_Work item_
Please show all lines of the records that include "shift".
═════ Records to use
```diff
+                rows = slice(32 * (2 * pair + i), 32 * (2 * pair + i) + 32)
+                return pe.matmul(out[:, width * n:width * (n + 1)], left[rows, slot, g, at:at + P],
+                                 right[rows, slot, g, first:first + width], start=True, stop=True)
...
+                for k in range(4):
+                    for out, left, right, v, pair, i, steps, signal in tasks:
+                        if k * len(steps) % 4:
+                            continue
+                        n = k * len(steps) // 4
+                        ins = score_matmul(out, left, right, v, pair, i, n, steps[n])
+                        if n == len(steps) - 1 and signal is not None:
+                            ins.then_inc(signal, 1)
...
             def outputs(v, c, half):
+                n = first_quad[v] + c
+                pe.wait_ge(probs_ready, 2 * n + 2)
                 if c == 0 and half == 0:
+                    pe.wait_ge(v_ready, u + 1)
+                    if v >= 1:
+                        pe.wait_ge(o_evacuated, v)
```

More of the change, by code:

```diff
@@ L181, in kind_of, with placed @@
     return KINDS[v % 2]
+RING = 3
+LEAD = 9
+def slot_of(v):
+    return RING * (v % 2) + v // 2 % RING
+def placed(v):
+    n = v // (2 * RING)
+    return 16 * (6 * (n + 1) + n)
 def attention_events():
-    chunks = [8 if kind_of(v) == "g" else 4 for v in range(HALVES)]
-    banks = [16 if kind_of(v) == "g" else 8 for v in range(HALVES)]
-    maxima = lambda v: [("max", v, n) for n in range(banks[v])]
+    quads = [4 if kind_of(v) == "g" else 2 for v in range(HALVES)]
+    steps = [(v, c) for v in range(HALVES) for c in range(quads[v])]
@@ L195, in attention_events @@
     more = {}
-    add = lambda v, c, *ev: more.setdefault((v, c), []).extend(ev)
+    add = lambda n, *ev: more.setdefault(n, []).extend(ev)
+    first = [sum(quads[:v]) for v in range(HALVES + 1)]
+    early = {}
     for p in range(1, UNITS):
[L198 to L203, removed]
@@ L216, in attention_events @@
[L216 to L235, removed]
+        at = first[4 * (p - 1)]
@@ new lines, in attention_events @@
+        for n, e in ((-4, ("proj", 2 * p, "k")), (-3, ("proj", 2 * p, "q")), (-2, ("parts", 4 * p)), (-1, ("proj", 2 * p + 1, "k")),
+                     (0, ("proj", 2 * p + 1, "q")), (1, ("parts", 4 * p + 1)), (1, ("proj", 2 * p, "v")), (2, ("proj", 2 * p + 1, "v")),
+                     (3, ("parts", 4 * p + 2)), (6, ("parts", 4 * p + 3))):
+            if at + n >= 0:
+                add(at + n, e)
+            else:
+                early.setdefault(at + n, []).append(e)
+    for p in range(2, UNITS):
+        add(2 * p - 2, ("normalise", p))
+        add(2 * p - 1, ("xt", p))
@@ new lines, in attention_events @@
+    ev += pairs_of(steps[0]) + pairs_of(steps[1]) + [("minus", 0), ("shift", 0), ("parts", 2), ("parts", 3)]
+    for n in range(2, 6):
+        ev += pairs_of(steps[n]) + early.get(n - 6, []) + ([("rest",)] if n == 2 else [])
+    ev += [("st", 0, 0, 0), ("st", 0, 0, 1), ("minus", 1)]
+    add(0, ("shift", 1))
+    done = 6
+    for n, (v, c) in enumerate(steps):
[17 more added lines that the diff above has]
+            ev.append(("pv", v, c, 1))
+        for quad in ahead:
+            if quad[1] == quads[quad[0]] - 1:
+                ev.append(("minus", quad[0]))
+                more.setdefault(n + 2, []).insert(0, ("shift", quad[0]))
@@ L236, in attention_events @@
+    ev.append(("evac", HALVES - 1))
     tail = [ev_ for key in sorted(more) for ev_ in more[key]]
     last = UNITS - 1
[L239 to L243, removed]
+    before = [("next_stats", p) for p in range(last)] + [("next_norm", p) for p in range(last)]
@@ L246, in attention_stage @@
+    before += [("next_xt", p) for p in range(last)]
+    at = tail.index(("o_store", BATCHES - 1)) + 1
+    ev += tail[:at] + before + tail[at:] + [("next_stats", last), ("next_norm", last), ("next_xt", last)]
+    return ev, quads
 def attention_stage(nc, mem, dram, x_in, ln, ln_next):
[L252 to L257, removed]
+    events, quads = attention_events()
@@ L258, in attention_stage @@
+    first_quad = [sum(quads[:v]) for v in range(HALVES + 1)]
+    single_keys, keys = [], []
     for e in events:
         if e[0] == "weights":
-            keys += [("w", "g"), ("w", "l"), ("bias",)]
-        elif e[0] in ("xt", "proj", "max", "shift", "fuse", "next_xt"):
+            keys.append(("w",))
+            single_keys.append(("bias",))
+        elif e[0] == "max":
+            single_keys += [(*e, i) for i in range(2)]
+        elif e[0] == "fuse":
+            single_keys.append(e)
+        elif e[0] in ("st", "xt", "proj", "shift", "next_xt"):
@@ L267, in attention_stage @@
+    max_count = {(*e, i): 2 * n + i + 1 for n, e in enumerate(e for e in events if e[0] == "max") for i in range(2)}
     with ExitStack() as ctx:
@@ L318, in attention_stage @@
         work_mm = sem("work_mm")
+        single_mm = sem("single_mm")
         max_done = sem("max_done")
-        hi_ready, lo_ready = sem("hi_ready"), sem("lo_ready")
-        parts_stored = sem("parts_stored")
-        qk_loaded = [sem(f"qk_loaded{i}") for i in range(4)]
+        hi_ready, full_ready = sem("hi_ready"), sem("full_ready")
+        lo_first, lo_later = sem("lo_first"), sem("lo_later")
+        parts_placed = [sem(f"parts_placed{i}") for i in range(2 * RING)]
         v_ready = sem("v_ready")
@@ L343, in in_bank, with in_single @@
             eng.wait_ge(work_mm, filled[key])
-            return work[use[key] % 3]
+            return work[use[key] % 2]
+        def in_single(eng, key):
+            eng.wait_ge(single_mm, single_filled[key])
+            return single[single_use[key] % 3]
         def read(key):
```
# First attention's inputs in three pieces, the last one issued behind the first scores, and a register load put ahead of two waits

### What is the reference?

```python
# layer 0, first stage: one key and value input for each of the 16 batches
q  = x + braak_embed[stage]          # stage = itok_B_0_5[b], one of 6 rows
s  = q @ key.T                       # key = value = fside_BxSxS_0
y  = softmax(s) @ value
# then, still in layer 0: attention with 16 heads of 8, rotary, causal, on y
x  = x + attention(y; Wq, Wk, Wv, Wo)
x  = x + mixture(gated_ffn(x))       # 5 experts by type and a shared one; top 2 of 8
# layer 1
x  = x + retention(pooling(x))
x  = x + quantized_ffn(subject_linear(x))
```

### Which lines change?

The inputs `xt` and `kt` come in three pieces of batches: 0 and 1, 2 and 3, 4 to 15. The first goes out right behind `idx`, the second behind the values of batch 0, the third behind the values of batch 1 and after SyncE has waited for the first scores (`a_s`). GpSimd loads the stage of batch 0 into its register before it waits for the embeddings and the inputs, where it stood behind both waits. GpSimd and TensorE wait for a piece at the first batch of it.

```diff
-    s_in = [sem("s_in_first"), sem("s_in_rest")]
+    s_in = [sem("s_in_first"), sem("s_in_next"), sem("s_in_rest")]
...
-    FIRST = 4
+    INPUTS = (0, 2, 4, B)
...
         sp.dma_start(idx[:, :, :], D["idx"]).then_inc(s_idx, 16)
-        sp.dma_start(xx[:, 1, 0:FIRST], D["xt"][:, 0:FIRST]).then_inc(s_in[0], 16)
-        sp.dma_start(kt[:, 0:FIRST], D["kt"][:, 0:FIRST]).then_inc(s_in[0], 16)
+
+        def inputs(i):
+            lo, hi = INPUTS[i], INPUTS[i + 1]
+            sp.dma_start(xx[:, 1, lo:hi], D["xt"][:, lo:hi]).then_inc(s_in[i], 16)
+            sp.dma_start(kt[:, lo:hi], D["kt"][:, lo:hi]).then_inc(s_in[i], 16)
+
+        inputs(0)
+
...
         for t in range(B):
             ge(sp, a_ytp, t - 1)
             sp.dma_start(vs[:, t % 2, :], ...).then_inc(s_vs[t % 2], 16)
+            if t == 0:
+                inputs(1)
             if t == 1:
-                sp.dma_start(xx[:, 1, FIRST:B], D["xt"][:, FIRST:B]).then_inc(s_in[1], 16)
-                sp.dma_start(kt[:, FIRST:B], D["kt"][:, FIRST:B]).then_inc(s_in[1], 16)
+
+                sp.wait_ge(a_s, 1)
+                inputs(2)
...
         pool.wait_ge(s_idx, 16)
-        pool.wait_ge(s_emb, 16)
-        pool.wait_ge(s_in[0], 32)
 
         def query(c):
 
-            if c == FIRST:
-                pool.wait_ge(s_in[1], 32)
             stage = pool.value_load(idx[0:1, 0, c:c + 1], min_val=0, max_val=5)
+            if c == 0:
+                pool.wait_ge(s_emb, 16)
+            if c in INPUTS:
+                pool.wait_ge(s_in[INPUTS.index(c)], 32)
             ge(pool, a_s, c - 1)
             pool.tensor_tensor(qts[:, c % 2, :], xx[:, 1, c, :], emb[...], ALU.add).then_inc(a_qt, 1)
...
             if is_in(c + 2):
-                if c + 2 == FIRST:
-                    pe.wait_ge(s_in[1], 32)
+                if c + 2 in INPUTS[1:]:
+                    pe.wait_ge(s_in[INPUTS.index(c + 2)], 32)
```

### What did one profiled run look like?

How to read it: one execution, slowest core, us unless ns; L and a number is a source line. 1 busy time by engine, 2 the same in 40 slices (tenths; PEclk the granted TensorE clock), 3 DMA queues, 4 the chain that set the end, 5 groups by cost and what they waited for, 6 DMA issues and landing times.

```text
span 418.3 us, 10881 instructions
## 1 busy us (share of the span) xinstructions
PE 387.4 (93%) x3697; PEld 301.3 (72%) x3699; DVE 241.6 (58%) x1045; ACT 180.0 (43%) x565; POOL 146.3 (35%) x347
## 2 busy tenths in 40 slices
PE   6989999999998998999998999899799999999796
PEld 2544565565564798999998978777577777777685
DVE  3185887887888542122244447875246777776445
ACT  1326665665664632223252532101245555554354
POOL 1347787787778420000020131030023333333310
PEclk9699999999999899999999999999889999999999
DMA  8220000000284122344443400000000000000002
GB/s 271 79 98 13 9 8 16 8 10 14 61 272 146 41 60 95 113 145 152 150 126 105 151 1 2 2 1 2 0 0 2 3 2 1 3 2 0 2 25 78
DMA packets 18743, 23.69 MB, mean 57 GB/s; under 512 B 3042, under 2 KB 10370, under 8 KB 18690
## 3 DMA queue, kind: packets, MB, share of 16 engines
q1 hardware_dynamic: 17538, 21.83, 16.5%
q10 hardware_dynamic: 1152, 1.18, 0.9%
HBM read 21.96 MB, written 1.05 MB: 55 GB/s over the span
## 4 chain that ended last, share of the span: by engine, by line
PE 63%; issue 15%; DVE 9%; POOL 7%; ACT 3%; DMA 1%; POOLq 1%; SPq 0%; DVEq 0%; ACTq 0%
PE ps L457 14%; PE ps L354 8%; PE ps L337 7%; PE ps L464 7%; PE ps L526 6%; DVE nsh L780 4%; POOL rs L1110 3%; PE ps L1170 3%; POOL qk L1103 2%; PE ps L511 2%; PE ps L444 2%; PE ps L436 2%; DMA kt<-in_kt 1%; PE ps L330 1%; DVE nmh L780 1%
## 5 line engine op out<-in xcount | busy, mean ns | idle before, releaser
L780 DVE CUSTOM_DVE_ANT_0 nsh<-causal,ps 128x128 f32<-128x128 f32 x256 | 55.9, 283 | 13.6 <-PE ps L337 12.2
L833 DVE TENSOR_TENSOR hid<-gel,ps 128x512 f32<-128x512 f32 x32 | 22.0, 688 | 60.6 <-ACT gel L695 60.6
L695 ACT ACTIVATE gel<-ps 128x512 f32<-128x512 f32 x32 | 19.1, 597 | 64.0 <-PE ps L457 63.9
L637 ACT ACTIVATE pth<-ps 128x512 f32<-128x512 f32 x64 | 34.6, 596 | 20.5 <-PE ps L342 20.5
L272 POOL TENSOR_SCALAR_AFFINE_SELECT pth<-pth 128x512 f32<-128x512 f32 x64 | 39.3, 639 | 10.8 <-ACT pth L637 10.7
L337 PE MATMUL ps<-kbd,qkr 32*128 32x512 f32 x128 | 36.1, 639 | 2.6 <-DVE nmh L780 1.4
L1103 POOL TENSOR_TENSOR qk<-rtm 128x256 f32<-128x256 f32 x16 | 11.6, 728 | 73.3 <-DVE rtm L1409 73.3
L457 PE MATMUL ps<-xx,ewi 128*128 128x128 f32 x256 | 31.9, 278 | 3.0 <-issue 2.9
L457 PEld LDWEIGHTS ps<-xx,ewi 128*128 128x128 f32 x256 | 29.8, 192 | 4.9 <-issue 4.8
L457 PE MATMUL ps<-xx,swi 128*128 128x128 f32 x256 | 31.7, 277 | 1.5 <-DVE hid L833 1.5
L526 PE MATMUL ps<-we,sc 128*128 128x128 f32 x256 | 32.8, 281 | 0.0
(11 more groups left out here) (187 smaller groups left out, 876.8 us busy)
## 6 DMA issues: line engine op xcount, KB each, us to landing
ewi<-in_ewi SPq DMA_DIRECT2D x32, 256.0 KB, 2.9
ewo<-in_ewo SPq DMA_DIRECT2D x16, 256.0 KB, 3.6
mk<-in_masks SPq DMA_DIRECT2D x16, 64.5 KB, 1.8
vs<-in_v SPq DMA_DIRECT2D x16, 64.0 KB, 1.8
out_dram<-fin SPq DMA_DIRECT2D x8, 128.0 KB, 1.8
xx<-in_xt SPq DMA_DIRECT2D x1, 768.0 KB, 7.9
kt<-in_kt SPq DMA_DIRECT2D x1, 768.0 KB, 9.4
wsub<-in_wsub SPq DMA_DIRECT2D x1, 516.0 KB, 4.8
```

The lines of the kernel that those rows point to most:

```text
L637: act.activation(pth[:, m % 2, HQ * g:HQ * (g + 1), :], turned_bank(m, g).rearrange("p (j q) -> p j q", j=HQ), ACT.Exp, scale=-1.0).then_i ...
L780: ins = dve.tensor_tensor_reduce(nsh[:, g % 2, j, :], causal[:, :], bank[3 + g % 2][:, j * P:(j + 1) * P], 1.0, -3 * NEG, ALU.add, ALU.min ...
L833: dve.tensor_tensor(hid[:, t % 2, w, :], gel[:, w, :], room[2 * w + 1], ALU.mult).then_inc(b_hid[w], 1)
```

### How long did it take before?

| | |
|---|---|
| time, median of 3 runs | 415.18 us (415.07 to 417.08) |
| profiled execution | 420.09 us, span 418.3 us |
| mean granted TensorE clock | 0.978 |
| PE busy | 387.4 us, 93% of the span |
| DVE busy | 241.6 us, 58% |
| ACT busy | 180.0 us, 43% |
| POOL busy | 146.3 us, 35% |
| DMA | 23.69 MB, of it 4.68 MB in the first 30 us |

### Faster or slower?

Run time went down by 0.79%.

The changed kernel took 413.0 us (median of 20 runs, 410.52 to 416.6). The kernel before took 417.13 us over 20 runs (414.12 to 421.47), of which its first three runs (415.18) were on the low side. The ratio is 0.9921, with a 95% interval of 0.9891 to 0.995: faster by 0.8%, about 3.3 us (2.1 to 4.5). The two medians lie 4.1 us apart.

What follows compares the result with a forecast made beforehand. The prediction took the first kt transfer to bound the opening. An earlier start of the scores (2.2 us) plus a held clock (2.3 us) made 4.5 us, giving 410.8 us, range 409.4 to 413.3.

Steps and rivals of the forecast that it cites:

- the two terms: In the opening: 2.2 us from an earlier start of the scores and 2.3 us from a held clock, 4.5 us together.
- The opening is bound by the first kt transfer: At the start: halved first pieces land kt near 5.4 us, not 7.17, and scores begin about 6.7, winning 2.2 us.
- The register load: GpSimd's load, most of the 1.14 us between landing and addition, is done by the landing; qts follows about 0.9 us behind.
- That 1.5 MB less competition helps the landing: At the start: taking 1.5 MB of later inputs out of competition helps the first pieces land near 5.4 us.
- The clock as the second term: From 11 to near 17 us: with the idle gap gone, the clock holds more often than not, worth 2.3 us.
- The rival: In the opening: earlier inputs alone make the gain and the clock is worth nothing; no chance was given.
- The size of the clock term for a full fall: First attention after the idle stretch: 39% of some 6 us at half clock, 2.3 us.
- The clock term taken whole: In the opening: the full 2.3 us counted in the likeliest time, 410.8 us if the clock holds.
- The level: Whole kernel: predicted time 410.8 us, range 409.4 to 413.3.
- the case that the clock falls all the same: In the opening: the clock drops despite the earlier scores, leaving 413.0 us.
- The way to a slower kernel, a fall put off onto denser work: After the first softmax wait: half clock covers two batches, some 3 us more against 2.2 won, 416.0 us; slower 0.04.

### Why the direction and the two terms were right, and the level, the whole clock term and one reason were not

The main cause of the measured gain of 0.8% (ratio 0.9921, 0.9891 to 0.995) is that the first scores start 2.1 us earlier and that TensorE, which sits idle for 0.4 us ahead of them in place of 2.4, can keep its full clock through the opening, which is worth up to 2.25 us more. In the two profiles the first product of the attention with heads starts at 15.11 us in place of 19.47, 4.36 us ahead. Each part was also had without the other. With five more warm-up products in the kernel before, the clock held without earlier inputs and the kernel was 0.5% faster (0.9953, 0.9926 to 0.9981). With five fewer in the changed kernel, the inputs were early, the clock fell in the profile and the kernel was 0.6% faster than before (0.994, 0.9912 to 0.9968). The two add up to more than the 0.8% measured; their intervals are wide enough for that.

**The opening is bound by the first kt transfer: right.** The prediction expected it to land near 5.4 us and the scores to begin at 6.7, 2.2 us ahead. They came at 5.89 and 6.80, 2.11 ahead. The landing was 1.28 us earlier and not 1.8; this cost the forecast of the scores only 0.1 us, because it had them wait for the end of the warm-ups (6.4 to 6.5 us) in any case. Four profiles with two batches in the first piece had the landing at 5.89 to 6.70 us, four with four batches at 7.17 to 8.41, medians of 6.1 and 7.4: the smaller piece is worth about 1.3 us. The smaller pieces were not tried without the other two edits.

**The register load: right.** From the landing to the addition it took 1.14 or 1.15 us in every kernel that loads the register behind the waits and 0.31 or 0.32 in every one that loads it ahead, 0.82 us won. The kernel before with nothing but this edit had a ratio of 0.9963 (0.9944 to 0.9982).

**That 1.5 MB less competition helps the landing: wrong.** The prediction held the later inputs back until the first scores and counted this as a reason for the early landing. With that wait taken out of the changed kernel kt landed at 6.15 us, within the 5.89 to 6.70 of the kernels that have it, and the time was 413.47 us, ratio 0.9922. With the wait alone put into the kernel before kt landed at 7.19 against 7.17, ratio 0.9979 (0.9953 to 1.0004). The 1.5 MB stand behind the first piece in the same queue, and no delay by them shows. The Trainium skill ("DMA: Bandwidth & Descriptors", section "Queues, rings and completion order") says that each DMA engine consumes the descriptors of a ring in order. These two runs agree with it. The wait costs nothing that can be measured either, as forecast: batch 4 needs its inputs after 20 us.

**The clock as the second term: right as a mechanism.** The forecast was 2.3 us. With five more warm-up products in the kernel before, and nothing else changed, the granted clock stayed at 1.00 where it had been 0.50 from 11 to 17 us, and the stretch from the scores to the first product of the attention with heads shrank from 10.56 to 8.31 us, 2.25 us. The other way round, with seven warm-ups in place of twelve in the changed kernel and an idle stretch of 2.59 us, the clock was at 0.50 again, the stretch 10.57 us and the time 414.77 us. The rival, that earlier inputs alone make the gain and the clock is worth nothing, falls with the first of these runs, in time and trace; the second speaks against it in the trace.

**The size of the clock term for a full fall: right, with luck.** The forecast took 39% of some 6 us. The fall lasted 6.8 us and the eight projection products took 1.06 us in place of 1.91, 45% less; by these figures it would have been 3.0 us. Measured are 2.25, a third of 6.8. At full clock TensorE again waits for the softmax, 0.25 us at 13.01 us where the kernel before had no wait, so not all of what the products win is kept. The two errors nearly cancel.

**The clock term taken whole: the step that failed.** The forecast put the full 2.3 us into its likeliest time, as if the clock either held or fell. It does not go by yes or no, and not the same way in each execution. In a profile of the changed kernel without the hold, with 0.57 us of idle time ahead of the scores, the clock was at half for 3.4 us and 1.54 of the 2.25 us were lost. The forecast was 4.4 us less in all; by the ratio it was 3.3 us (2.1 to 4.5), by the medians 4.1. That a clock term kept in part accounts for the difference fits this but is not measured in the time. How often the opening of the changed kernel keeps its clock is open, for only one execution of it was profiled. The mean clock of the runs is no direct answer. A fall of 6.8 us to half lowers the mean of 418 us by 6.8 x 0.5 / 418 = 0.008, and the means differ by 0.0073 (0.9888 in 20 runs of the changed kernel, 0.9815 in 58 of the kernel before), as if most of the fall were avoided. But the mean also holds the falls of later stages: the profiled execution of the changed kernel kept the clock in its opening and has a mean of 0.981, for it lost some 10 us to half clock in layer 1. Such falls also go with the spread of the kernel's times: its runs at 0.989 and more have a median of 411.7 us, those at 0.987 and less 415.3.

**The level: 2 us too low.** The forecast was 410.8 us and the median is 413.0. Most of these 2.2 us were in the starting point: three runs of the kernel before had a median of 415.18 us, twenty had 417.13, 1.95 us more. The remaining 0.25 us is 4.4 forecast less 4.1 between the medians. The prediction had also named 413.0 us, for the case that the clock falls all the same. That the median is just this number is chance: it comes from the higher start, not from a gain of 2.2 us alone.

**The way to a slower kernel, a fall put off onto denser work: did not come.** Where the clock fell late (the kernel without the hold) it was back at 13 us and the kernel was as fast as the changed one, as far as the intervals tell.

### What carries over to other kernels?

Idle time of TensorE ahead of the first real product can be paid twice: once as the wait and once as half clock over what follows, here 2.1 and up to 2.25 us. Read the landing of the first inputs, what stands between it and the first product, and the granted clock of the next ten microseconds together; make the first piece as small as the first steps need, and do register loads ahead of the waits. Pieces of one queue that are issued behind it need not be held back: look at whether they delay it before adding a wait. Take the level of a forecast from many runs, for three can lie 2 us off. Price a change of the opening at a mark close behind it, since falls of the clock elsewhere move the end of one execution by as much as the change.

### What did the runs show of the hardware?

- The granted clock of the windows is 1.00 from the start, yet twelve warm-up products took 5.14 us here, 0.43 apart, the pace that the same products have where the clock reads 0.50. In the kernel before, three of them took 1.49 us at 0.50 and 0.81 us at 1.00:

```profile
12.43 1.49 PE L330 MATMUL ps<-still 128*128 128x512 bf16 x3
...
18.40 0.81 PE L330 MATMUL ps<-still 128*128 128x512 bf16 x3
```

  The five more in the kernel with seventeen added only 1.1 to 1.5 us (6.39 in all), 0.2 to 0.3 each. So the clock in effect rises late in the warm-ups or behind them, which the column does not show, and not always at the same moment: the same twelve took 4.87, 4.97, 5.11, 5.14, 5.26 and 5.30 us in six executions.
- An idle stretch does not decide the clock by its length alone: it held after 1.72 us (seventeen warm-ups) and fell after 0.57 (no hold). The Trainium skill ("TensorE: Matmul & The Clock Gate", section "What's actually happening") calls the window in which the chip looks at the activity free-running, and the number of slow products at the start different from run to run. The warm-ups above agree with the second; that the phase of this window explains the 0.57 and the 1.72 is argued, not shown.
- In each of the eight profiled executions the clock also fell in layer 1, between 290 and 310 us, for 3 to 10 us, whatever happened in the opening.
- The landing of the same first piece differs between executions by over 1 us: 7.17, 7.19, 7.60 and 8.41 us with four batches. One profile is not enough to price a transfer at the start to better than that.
══════════
_Answer to this task_
+    ev += pairs_of(steps[0]) + pairs_of(steps[1]) + [("minus", 0), ("shift", 0), ("parts", 2), ("parts", 3)]
+    add(0, ("shift", 1))
+                more.setdefault(n + 2, []).insert(0, ("shift", quad[0]))
-        elif e[0] in ("xt", "proj", "max", "shift", "fuse", "next_xt"):
+        elif e[0] in ("st", "xt", "proj", "shift", "next_xt"):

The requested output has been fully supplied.